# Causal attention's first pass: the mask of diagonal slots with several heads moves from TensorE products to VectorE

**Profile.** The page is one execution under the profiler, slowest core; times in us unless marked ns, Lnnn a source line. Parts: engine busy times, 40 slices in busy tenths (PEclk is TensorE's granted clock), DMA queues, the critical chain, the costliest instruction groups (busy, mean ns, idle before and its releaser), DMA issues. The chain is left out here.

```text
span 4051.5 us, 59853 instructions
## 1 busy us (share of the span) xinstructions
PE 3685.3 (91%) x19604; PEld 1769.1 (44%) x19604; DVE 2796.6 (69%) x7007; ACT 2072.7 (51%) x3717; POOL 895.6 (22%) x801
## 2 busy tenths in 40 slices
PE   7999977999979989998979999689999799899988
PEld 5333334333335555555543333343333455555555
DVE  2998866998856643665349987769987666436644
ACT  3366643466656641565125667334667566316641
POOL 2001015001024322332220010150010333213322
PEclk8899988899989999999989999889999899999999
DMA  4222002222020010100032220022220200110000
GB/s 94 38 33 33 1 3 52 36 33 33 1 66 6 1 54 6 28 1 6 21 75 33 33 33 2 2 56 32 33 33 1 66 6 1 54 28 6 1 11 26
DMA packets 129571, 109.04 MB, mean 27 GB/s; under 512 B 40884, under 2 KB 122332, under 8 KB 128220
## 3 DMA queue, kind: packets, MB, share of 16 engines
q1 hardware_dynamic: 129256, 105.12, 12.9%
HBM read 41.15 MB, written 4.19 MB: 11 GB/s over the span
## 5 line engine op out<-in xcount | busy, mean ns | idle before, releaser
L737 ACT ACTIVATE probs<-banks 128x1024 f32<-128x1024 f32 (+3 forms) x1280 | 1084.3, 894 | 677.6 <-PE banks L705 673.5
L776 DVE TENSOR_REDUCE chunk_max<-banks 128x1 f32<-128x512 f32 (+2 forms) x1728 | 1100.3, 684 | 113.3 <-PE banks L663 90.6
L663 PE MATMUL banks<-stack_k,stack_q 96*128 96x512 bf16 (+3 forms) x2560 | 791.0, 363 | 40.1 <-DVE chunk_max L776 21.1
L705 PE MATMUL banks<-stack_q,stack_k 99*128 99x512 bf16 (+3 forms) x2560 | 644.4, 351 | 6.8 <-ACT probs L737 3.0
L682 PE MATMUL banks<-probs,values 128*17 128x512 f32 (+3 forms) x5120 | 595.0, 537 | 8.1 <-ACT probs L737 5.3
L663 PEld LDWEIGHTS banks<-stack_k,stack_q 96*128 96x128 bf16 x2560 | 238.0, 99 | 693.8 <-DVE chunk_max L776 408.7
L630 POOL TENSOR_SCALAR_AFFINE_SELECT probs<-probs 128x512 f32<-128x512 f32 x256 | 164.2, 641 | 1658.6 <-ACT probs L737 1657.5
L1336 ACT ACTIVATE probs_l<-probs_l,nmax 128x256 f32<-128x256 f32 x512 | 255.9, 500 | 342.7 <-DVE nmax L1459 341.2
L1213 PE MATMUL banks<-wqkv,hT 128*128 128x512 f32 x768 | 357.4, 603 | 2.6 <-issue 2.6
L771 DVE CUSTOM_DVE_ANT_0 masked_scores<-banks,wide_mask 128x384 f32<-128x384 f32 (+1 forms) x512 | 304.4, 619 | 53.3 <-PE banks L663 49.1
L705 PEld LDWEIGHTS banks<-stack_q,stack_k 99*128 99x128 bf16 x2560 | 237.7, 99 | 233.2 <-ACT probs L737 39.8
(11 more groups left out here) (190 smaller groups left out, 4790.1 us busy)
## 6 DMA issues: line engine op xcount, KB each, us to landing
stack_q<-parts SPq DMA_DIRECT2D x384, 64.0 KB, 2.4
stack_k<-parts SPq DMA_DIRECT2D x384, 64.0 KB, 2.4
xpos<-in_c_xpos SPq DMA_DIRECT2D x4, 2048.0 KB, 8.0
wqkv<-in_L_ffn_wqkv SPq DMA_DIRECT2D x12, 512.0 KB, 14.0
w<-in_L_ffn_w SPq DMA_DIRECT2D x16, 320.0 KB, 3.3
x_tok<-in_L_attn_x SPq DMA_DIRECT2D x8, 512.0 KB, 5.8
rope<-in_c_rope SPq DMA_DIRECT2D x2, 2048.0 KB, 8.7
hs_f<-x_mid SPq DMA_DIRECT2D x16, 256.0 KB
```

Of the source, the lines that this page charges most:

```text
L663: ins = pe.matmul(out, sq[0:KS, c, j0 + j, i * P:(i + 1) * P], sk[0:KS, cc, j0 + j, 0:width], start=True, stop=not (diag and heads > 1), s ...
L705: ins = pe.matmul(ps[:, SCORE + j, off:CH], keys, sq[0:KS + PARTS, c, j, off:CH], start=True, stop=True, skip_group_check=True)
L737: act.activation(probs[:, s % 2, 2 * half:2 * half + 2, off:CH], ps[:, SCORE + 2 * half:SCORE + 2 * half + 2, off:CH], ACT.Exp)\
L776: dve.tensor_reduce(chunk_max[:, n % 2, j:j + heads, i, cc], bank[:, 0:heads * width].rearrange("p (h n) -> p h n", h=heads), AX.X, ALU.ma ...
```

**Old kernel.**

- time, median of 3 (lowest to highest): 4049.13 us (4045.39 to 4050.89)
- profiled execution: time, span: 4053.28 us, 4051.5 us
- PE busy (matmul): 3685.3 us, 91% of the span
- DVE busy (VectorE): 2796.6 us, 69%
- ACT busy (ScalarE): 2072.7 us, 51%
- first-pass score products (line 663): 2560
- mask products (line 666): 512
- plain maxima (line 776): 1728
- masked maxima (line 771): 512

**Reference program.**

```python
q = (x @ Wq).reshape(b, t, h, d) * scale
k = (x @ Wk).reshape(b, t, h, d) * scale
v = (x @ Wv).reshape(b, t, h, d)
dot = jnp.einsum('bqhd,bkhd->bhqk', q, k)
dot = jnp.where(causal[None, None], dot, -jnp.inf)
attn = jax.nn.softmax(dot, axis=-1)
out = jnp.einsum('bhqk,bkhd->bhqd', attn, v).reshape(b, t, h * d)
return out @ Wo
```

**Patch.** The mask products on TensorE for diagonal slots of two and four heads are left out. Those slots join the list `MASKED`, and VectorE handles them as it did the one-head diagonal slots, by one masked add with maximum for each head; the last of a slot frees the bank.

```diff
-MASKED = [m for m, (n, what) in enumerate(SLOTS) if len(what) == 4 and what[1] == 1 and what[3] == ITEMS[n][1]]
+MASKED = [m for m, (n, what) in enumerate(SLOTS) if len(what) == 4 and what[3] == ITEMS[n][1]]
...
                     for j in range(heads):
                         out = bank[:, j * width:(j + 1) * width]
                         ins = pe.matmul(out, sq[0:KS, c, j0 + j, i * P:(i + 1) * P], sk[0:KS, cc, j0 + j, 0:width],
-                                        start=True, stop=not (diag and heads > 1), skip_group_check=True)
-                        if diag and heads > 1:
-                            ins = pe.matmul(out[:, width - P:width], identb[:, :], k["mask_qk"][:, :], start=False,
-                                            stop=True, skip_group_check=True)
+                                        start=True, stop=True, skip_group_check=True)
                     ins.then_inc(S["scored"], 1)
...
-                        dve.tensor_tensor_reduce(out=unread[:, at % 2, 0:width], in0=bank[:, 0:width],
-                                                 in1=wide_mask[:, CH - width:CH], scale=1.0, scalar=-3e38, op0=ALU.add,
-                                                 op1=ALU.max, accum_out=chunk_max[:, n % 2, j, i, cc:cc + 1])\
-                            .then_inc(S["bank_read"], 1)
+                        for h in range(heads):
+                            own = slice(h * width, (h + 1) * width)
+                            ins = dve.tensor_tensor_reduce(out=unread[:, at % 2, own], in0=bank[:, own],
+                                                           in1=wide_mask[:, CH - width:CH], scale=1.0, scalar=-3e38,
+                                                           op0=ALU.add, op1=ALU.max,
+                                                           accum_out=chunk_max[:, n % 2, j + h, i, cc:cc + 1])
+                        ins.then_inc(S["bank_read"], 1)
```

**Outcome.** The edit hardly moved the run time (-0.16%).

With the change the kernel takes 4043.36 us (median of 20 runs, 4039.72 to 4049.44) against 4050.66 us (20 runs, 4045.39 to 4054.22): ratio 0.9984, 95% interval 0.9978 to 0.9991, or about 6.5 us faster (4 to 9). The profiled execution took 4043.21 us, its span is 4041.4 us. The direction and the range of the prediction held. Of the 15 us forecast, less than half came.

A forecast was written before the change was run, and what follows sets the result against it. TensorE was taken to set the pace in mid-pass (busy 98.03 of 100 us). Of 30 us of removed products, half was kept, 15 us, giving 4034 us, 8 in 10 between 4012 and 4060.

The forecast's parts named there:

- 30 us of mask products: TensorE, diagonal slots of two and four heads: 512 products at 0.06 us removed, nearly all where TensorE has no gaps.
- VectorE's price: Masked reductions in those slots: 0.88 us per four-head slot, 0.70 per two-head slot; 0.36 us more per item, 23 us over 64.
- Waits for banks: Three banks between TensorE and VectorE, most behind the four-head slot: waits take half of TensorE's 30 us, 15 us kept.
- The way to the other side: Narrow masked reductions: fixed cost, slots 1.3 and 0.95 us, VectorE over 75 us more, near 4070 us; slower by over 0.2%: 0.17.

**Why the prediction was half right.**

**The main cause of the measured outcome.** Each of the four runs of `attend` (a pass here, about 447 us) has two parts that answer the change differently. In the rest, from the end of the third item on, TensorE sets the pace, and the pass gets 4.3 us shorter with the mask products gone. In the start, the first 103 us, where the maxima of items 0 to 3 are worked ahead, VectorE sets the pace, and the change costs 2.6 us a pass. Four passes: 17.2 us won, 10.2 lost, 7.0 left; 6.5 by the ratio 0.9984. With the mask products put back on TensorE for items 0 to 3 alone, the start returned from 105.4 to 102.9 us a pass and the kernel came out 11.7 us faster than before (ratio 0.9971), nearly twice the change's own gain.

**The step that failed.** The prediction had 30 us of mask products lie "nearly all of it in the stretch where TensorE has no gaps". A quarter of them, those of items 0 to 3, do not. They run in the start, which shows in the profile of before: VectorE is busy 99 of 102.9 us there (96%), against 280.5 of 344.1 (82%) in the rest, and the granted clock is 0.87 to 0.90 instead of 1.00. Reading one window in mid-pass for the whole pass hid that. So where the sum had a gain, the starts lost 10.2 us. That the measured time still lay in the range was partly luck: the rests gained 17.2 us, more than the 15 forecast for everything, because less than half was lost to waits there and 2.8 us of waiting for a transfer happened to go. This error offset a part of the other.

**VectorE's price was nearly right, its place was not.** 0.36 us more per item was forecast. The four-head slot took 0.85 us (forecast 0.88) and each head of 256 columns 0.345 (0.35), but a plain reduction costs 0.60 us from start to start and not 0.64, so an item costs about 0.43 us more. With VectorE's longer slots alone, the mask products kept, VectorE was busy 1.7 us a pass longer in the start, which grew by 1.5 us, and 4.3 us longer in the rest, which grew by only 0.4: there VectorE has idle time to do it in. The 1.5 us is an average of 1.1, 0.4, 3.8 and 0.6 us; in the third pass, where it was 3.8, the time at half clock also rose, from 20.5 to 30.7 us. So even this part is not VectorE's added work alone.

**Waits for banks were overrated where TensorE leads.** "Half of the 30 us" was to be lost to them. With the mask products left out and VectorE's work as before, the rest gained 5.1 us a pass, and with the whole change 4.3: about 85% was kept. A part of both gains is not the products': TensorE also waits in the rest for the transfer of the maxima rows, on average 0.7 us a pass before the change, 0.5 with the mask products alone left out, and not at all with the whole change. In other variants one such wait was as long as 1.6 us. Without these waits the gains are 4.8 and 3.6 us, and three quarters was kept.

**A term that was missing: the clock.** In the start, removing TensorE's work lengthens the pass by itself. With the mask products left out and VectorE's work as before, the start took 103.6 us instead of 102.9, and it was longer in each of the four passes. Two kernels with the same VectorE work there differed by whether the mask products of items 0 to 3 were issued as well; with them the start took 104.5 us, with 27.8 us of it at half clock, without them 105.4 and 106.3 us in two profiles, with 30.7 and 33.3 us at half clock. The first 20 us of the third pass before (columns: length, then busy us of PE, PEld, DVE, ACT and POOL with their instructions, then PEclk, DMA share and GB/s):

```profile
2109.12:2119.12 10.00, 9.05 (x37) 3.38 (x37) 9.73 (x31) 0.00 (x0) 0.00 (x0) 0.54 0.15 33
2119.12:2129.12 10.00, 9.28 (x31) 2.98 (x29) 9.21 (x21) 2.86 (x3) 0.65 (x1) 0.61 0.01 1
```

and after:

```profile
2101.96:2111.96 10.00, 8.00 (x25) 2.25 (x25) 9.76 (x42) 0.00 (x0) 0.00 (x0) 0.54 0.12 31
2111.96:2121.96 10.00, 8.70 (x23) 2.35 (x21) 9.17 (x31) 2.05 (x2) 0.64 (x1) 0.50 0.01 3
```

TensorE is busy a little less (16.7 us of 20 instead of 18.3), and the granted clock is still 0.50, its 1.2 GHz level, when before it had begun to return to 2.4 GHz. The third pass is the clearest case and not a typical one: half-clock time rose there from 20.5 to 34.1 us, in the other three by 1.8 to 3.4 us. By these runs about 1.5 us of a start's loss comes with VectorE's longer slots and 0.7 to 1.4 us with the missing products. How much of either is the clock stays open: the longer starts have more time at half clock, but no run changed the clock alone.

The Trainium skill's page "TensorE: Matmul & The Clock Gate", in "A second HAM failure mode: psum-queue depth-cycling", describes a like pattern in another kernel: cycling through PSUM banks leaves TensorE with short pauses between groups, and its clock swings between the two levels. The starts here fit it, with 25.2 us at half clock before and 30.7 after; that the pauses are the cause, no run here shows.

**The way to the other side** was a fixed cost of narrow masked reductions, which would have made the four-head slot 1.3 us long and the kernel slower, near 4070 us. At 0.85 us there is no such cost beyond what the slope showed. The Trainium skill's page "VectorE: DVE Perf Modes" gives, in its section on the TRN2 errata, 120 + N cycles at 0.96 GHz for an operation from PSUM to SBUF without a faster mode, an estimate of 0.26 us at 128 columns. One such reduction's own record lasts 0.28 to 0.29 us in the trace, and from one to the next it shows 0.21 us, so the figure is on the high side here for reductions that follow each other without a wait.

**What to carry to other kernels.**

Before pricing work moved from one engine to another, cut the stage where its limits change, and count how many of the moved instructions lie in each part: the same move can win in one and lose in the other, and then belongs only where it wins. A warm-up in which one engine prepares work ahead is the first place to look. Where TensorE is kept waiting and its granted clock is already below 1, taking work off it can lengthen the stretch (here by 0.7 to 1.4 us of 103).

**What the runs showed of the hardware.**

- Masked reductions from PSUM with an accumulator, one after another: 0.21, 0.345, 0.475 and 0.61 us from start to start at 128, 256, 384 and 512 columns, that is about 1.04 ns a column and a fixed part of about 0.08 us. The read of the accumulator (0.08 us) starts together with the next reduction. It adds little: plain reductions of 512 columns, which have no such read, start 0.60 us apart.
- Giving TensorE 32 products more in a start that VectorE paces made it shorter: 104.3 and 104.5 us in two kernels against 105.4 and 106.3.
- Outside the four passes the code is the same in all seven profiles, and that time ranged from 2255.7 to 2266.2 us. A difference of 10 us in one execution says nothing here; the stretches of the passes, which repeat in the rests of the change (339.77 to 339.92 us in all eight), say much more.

=-=-=

**What to produce:** Pull every line containing "written" out of the entries.

**Answer:**
HBM read 41.15 MB, written 4.19 MB: 11 GB/s over the span
A forecast was written before the change was run, and what follows sets the result against it. TensorE was taken to set the pace in mid-pass (busy 98.03 of 100 us). Of 30 us of removed products, half was kept, 15 us, giving 4034 us, 8 in 10 between 4012 and 4060.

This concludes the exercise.